А в это самое время в занимаемой от жильцов комнате артистки Подгорской происходила беседа совсем иного рода.
– По-настоящему, тебя следовало бы примерно наказать за то, что ты осрамила меня на весь дом, гадкая девчонка, – строго обратилась Подгорская к смущенно молчавшей Досе. – Но то, что ты чистосердечно рассказала всю правду, отчасти смягчает твою вину, и я ограничусь тем, что запрещу тебе три дня подряд выходить из дома. Слышишь? Целые три дня ты просидишь дома. А чтобы ты не удрала, когда меня не будет, я возьму твои ботинки и спрячу их в шкап под замок, так будет вернее. Давай же мне их сюда, живо!
– Крестная…
– Что, крестная? Стыдись! Ты большая четырнадцатилетняя девочка и не можешь понять, насколько некрасиво твое поведение. И нечего теперь делать жалостное лицо. Этим не разжалобишь меня. Так-то, моя милая. Снимай же ботинки. Слышишь?

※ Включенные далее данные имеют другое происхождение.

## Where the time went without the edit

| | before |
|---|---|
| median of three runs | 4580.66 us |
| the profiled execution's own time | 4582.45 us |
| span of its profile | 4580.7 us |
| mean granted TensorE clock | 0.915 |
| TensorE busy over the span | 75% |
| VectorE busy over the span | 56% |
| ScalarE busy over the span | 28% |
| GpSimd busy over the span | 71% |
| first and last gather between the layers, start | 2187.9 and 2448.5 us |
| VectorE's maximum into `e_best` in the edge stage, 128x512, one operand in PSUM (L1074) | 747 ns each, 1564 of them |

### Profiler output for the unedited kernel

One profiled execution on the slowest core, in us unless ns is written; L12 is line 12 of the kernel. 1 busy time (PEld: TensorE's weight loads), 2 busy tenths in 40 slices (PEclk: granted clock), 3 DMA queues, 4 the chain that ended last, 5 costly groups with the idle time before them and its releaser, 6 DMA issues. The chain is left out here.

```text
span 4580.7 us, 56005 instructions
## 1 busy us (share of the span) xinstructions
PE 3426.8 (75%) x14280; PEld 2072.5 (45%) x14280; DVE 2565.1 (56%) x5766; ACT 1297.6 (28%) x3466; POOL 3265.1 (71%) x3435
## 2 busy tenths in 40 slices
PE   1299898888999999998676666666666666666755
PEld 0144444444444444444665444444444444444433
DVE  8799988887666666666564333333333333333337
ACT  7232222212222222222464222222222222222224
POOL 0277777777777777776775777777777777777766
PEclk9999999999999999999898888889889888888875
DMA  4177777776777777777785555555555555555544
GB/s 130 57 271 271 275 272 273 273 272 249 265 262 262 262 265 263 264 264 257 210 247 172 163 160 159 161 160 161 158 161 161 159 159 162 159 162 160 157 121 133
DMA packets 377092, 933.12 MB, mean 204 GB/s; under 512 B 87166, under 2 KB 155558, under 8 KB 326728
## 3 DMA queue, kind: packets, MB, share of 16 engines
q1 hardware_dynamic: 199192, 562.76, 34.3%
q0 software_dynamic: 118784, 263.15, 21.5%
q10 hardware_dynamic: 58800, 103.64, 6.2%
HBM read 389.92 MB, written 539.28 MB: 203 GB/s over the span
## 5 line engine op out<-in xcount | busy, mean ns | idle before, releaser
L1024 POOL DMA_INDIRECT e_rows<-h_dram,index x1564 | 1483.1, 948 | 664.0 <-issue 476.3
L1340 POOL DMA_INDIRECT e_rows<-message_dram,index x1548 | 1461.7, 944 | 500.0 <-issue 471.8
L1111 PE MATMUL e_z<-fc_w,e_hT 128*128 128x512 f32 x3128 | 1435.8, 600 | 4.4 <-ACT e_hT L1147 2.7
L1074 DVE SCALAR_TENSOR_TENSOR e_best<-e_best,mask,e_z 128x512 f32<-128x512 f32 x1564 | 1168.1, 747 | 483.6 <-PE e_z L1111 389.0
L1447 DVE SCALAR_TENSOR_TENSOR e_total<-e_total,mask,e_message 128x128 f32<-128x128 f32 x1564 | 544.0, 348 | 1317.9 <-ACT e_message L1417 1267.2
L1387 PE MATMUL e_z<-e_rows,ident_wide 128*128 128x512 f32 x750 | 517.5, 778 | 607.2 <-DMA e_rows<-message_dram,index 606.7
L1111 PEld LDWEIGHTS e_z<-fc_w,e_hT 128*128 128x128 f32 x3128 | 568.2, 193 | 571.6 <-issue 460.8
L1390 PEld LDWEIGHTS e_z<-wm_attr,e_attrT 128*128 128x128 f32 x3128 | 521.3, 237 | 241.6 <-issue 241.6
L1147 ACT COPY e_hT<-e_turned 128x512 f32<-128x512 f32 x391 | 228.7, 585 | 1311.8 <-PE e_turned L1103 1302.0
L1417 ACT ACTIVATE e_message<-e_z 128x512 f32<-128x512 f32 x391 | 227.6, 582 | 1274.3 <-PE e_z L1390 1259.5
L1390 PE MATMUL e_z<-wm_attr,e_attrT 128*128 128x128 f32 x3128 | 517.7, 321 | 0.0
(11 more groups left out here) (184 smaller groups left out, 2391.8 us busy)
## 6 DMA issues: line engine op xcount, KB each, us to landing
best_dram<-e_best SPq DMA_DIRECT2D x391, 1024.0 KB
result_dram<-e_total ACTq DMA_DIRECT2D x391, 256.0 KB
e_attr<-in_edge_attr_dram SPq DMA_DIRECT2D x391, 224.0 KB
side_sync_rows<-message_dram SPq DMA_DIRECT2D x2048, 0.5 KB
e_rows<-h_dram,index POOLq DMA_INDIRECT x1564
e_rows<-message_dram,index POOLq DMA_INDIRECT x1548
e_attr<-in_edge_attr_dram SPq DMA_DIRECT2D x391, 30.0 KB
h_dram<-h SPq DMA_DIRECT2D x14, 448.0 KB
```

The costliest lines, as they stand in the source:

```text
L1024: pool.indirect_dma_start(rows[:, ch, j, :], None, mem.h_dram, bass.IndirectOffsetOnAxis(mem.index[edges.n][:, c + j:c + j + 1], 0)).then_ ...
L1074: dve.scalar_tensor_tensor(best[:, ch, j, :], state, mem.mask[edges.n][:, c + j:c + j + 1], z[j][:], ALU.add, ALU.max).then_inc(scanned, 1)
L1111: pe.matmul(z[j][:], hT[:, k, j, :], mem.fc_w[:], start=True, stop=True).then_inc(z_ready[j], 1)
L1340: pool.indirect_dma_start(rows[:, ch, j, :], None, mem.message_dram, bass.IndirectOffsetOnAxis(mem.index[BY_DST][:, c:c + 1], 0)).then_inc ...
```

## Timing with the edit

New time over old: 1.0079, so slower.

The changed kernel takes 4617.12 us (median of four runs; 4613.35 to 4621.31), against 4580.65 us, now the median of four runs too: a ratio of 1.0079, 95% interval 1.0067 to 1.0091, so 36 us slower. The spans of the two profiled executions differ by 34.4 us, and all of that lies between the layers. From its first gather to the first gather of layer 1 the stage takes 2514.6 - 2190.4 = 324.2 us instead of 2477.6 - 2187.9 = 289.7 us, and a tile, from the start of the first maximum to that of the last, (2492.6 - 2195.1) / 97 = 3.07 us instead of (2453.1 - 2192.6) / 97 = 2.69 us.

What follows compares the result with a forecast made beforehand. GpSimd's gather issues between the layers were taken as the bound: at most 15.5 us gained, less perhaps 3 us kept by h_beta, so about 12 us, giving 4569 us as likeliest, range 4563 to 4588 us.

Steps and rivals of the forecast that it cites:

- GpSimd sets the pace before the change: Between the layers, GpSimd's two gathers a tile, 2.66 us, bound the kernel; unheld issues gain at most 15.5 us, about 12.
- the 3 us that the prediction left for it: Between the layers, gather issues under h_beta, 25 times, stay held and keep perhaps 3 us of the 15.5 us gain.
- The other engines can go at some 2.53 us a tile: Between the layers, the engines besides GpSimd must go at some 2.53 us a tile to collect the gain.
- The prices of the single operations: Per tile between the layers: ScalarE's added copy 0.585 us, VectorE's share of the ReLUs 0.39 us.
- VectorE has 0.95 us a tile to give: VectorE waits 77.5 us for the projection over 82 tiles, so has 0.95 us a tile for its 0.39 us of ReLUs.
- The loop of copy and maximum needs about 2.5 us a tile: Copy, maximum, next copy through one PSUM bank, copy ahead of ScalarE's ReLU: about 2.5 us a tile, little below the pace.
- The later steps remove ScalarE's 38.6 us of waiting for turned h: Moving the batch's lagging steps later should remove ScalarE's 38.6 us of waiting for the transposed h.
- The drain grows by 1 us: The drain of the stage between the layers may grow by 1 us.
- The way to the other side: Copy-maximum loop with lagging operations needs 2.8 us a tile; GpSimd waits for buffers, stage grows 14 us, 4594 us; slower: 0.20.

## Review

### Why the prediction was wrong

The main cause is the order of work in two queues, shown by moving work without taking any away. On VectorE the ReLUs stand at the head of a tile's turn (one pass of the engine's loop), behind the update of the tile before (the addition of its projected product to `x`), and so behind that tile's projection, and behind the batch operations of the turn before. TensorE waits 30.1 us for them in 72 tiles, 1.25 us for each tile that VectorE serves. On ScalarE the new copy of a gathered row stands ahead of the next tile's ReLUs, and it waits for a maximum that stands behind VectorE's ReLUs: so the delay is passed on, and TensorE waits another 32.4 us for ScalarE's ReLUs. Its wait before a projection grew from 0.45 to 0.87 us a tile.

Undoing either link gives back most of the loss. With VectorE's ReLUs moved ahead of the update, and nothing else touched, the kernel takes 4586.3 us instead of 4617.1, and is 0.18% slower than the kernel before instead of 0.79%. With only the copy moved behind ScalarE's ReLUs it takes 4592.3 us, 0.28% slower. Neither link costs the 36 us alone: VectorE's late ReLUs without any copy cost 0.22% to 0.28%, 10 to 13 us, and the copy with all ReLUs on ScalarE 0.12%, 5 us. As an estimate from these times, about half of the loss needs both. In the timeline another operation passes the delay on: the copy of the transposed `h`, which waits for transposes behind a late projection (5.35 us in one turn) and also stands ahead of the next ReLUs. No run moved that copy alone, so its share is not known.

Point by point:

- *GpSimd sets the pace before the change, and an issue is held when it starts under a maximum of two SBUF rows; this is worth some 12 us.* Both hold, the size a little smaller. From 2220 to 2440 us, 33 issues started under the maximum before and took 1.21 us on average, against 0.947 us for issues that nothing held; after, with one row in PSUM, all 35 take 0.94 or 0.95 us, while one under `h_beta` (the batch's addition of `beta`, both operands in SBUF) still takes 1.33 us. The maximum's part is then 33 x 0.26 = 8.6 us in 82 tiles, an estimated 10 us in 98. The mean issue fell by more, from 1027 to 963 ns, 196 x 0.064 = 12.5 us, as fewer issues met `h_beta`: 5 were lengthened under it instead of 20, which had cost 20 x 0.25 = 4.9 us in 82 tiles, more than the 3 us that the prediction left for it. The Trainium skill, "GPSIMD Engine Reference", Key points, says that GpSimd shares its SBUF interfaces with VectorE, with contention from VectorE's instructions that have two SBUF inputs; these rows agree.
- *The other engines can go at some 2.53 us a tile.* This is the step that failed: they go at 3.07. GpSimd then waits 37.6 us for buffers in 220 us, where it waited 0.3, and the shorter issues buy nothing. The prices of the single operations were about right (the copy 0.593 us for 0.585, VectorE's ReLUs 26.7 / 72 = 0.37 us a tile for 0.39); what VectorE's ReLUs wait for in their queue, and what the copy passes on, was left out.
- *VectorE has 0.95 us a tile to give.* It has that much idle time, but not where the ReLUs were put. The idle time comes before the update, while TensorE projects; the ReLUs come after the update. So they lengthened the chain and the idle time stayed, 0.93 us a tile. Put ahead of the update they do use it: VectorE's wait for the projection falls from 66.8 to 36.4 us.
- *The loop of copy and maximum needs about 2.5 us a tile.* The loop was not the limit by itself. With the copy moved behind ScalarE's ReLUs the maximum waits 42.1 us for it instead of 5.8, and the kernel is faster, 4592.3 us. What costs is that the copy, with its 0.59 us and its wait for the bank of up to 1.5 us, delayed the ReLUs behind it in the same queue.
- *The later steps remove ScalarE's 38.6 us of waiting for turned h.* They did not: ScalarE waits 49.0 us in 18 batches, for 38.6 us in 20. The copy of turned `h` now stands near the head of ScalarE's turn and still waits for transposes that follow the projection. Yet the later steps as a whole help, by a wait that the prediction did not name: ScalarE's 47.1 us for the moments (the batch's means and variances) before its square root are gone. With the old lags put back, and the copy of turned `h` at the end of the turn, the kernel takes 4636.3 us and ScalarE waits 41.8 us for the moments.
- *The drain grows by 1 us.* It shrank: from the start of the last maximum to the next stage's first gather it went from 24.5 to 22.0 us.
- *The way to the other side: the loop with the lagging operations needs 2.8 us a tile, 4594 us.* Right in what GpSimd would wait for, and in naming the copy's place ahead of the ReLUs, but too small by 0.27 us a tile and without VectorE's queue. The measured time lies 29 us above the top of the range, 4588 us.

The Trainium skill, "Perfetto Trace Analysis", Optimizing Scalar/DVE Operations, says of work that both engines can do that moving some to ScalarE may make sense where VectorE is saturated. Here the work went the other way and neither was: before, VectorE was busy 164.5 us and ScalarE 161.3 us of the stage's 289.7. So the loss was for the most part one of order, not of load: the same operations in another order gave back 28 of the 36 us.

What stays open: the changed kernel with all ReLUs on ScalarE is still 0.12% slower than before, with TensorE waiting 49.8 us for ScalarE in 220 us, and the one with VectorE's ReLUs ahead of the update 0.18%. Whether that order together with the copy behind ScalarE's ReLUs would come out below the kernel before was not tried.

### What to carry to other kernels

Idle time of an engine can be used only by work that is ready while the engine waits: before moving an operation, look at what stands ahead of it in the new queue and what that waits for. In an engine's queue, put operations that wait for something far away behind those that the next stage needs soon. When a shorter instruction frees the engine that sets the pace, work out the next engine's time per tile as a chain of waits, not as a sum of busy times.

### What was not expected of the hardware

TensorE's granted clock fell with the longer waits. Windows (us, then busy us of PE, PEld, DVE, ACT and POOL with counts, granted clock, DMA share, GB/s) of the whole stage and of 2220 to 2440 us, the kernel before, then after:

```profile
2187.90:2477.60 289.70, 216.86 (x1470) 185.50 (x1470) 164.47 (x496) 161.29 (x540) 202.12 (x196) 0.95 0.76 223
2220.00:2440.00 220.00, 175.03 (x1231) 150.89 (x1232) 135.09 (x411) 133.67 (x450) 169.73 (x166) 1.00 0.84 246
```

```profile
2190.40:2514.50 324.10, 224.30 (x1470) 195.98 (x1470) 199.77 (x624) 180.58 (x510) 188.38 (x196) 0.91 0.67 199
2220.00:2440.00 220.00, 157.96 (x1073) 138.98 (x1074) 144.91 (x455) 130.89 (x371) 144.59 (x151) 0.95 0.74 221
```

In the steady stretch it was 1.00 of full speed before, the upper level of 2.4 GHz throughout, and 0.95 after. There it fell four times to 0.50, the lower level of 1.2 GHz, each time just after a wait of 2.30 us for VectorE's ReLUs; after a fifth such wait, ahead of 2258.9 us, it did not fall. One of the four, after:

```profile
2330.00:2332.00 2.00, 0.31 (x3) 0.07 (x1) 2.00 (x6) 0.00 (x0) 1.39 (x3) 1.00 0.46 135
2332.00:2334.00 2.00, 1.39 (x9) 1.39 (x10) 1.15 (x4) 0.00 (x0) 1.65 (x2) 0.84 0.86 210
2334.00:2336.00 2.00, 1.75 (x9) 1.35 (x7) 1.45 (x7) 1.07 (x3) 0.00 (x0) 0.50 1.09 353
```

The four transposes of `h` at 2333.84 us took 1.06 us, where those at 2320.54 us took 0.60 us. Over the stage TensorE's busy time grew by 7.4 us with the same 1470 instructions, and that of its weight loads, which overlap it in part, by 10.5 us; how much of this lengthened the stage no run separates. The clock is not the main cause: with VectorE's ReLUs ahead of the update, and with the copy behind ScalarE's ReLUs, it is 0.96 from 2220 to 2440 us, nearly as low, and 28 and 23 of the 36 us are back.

Увы! Досе не оставалось ничего другого, как повиноваться. Она расстегнула ботинки, сняла их со своих маленьких ног и вручила крестной, которая поставила их на пол подле себя.
– Прекрасно, теперь хоть за эти три дня ты не выкинешь снова какой-нибудь штучки. А теперь подай мне «Чтец-декламатор», я задам тебе выучить стихи на это время – не сидеть же тебе три дня сложа руки.
Дося вздохнула так громко, что ее крестная едва могла удержать улыбку, несмотря на все свое недовольство девочкой. И эта улыбка решила дело. С быстротой молнии Дося кинулась на грудь Ирине Иосифовне, обвила руками ее шею и покрыла в одно мгновение все лицо ее градом бешеных поцелуев.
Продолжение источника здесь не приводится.